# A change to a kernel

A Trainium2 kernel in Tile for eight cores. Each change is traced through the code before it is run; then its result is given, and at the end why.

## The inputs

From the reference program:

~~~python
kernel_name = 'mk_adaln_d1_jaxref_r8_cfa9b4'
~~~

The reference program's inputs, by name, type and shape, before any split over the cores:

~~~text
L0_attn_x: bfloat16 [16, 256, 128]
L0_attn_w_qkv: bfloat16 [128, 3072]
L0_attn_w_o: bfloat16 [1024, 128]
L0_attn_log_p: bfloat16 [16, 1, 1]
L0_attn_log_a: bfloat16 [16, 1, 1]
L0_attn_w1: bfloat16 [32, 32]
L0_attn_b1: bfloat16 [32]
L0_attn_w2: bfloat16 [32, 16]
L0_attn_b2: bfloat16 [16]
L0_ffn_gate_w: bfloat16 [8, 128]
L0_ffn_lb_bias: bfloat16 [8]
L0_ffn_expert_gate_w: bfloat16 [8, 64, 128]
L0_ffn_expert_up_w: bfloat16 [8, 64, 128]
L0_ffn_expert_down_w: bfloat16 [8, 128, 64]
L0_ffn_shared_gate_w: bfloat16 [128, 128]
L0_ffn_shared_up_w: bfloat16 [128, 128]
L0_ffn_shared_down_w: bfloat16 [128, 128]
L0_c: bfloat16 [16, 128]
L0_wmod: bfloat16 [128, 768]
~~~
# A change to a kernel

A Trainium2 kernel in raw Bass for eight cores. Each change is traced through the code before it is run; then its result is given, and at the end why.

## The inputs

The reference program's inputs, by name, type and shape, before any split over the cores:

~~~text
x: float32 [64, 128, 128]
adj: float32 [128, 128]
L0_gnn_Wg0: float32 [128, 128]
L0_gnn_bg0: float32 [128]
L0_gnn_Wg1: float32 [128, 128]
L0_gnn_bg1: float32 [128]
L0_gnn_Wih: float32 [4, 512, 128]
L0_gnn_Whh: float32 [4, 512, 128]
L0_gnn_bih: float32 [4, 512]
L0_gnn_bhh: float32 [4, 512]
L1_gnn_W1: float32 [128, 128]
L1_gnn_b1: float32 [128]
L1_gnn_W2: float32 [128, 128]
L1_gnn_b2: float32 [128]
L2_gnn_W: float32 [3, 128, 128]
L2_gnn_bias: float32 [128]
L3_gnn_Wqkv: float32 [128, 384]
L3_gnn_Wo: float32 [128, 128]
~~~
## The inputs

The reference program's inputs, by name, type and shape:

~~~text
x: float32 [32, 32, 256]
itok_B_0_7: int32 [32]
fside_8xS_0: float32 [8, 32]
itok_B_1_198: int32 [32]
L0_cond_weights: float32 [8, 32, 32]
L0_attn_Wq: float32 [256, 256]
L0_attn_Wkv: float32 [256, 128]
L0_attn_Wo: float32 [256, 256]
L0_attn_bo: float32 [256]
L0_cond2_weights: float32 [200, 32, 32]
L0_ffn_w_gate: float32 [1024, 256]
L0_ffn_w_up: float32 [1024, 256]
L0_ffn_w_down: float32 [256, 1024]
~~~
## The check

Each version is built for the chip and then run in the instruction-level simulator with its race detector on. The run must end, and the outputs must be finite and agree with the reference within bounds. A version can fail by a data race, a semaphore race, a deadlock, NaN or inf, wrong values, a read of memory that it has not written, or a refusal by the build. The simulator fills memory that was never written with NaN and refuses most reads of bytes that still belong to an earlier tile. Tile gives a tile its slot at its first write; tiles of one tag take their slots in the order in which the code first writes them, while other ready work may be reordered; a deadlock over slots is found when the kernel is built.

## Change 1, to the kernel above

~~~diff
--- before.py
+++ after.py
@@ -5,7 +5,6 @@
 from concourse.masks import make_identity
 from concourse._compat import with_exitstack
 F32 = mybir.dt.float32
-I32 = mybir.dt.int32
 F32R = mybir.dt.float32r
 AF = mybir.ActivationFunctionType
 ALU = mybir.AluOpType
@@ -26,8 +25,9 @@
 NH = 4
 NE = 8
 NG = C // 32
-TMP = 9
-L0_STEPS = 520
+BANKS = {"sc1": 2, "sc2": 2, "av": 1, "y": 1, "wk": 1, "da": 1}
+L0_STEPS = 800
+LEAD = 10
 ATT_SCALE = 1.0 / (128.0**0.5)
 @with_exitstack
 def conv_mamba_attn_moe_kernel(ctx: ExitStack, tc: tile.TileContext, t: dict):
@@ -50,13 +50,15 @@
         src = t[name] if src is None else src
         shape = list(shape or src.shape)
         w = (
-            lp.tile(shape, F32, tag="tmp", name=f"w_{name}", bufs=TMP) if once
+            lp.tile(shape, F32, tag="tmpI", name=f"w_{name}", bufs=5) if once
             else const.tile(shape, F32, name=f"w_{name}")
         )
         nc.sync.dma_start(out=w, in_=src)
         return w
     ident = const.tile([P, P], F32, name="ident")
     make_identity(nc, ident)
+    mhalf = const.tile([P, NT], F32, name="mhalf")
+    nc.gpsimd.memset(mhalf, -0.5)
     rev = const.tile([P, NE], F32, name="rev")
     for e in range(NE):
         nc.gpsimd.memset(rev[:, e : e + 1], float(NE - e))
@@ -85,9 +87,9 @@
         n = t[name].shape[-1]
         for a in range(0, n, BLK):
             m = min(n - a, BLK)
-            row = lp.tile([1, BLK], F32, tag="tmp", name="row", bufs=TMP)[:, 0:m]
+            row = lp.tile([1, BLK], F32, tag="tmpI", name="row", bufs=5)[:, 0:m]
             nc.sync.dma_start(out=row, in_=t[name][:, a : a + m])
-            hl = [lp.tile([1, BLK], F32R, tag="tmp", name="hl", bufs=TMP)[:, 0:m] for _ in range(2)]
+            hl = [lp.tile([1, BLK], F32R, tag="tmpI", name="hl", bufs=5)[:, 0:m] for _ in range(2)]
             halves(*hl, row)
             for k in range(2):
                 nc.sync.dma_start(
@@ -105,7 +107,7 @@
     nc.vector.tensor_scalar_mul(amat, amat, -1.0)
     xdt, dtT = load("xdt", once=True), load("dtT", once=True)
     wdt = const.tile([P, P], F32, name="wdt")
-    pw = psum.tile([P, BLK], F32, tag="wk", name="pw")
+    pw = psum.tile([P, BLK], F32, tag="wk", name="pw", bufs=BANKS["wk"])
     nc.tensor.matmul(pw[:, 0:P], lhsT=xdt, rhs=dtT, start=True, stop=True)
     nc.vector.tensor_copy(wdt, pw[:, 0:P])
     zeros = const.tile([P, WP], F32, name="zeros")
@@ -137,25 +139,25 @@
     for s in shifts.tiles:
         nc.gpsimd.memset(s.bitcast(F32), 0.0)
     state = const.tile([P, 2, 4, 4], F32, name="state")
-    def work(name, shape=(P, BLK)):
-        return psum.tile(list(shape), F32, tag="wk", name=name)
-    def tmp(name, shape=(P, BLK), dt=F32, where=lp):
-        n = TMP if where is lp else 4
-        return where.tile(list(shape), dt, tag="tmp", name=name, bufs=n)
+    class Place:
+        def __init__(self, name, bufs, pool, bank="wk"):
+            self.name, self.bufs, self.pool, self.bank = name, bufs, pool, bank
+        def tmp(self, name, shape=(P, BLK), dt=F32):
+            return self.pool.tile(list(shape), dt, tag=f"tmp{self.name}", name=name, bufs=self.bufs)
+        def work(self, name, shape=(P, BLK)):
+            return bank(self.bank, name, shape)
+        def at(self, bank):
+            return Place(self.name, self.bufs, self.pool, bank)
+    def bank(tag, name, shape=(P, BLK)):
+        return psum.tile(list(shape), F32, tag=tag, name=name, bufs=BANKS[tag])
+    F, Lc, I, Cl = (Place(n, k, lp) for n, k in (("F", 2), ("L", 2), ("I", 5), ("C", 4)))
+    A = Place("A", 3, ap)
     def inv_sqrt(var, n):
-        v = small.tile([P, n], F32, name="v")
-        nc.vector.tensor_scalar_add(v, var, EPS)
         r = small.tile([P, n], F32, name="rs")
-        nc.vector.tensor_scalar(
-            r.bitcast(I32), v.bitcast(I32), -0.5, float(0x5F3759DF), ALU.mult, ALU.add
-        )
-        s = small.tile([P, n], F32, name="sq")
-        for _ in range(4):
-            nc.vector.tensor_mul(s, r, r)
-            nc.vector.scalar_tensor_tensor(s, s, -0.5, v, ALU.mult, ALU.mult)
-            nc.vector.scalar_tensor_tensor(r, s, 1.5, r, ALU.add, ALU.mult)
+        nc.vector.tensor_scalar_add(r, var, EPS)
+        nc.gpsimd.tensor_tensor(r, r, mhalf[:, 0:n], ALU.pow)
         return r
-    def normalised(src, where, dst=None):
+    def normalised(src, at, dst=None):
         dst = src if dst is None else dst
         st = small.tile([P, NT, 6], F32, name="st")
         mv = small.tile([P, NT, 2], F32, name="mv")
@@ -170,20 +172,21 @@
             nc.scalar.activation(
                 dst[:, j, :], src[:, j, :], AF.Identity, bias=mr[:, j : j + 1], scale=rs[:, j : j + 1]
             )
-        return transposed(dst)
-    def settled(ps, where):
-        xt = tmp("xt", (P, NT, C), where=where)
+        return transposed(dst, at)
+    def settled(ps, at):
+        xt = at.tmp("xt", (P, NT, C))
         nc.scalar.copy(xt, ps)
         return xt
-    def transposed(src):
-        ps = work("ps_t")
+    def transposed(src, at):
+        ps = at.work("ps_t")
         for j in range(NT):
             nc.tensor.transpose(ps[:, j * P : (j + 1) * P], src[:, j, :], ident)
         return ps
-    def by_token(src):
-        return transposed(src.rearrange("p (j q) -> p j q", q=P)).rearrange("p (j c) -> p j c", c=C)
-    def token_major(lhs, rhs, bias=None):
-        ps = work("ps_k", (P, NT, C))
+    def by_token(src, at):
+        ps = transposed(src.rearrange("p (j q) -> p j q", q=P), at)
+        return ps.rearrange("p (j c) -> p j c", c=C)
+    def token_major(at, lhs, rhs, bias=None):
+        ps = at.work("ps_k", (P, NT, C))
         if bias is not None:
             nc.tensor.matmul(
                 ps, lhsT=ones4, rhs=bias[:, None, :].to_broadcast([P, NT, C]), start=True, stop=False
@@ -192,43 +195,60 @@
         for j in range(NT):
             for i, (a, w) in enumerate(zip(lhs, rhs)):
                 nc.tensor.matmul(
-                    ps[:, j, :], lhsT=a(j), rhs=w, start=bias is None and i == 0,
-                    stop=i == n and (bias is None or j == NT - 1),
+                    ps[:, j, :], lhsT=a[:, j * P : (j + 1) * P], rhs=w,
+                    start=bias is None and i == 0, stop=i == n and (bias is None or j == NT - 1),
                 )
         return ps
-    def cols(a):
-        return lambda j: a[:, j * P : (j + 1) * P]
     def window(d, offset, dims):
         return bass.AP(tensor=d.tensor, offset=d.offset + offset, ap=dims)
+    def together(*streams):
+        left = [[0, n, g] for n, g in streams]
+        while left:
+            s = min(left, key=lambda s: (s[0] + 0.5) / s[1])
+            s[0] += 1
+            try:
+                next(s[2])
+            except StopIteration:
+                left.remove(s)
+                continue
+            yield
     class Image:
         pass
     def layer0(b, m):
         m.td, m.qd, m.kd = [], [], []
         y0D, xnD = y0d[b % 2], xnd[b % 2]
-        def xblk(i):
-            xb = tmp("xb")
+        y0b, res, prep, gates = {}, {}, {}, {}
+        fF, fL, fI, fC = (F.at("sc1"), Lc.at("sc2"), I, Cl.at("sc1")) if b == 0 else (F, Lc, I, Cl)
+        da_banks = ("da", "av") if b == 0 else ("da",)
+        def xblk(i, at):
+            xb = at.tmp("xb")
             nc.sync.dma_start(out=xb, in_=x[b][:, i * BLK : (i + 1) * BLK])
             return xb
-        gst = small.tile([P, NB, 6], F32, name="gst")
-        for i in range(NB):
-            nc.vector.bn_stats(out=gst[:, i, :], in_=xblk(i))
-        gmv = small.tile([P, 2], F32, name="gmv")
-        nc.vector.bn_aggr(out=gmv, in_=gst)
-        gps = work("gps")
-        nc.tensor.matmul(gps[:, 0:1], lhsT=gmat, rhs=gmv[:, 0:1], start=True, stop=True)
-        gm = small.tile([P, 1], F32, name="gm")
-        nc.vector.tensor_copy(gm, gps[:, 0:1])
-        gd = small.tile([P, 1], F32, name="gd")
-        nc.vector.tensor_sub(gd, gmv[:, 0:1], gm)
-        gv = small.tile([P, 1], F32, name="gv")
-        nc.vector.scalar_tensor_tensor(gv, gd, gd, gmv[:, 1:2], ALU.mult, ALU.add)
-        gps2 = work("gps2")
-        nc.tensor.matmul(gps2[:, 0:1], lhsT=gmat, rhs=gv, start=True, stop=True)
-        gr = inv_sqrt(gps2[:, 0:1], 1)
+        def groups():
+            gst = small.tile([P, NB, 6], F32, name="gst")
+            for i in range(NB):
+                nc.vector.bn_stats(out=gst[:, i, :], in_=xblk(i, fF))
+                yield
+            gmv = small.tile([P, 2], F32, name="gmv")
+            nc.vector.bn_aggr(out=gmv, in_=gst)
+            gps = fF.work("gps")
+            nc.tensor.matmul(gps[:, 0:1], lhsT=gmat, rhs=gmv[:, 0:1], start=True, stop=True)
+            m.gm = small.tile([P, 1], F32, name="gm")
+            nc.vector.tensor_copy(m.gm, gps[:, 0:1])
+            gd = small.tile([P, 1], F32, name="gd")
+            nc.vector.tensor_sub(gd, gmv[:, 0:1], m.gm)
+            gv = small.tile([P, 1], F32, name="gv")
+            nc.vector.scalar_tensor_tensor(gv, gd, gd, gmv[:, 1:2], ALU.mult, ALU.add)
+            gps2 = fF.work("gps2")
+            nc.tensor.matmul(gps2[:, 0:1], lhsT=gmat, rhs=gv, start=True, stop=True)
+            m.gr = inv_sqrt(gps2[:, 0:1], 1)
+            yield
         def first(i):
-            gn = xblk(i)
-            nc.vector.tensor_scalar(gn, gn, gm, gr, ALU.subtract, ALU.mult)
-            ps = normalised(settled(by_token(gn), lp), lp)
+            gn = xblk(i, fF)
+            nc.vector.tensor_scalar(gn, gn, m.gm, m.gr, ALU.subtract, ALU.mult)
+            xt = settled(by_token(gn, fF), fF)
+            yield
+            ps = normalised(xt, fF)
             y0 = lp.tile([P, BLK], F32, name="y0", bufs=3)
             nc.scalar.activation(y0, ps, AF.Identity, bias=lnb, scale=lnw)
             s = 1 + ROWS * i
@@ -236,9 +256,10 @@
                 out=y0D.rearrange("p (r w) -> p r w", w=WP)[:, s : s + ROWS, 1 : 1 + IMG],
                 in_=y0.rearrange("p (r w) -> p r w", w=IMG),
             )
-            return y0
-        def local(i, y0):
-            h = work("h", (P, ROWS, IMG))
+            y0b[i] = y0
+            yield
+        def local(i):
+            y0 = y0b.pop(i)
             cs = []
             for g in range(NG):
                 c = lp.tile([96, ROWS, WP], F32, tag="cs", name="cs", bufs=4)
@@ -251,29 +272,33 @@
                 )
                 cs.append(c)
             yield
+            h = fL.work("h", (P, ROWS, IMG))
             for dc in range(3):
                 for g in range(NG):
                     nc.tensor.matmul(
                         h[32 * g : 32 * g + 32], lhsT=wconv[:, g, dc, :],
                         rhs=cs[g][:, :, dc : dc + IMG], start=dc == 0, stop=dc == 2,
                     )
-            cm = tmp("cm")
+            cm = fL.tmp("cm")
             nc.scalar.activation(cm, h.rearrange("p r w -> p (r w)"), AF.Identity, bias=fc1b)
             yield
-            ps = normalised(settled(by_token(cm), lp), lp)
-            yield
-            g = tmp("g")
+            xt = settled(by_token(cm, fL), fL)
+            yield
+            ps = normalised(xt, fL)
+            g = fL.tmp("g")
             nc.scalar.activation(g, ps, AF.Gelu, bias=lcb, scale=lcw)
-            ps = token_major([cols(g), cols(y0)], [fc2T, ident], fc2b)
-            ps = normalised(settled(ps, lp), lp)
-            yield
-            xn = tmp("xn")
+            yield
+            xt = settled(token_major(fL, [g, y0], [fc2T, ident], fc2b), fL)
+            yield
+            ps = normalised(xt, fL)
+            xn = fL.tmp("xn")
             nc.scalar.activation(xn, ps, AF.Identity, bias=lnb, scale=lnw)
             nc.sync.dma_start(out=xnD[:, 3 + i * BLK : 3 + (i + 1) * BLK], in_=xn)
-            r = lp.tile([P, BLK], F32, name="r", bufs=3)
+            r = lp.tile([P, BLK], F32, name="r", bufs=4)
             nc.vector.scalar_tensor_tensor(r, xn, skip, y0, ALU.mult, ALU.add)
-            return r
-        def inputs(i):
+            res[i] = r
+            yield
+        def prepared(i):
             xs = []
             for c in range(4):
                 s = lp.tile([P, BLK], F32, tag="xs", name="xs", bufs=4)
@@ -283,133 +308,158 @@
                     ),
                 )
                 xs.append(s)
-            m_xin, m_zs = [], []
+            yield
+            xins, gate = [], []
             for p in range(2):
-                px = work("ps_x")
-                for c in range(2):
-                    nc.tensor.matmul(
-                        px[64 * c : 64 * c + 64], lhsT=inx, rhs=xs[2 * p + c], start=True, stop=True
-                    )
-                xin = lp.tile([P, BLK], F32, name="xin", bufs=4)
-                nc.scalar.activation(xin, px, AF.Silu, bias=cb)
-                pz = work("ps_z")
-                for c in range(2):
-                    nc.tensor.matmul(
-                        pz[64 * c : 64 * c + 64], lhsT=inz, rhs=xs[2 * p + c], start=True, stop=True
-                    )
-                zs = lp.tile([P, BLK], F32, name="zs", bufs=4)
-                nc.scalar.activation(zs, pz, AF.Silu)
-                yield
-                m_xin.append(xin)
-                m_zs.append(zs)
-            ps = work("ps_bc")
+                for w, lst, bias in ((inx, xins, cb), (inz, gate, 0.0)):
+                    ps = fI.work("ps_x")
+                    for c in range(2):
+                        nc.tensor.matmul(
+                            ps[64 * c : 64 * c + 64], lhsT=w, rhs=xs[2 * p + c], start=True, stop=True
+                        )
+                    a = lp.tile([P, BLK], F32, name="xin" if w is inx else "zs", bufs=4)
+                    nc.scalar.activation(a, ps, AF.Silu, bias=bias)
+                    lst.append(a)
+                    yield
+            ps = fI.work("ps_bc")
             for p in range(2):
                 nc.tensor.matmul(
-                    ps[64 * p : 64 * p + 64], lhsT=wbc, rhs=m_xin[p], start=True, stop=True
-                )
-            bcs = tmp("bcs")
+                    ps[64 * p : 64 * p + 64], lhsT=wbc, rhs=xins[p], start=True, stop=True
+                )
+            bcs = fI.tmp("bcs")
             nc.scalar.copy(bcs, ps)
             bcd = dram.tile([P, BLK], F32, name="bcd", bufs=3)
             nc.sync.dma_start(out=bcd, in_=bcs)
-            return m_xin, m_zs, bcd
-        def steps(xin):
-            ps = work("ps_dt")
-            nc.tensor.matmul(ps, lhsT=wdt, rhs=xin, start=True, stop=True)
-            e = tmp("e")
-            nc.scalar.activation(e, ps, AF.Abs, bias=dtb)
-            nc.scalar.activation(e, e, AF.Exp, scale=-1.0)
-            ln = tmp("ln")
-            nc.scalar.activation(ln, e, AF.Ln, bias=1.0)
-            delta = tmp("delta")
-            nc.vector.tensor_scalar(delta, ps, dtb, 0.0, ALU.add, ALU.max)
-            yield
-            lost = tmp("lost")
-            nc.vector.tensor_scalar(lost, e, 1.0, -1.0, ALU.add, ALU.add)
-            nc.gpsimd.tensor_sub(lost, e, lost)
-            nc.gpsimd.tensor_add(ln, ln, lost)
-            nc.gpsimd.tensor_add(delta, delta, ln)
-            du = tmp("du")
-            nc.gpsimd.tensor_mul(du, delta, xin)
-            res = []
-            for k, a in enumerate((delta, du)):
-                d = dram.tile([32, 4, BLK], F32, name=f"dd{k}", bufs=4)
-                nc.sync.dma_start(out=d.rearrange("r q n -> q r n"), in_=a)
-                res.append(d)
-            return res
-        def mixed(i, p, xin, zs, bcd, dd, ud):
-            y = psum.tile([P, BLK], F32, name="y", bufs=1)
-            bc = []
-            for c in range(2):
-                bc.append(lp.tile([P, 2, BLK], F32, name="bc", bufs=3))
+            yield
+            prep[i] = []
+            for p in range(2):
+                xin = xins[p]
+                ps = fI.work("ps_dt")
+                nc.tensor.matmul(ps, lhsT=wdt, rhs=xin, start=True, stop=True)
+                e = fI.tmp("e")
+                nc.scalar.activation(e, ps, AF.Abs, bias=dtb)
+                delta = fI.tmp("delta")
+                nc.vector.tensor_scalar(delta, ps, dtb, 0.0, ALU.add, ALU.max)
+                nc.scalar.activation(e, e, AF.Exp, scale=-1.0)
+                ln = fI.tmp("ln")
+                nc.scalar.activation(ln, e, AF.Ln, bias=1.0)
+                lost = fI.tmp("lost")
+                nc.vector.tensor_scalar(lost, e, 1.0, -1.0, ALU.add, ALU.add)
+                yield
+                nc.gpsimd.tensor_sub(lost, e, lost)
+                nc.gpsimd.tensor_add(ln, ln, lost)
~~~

______________________________

BRIEF >> Could you copy each line in the listing above that includes the word "xblk"?

EXERCISE ANSWER >>
-        def xblk(i):
+        def xblk(i, at):
-            nc.vector.bn_stats(out=gst[:, i, :], in_=xblk(i))
+                nc.vector.bn_stats(out=gst[:, i, :], in_=xblk(i, fF))
-            gn = xblk(i)
+            gn = xblk(i, fF)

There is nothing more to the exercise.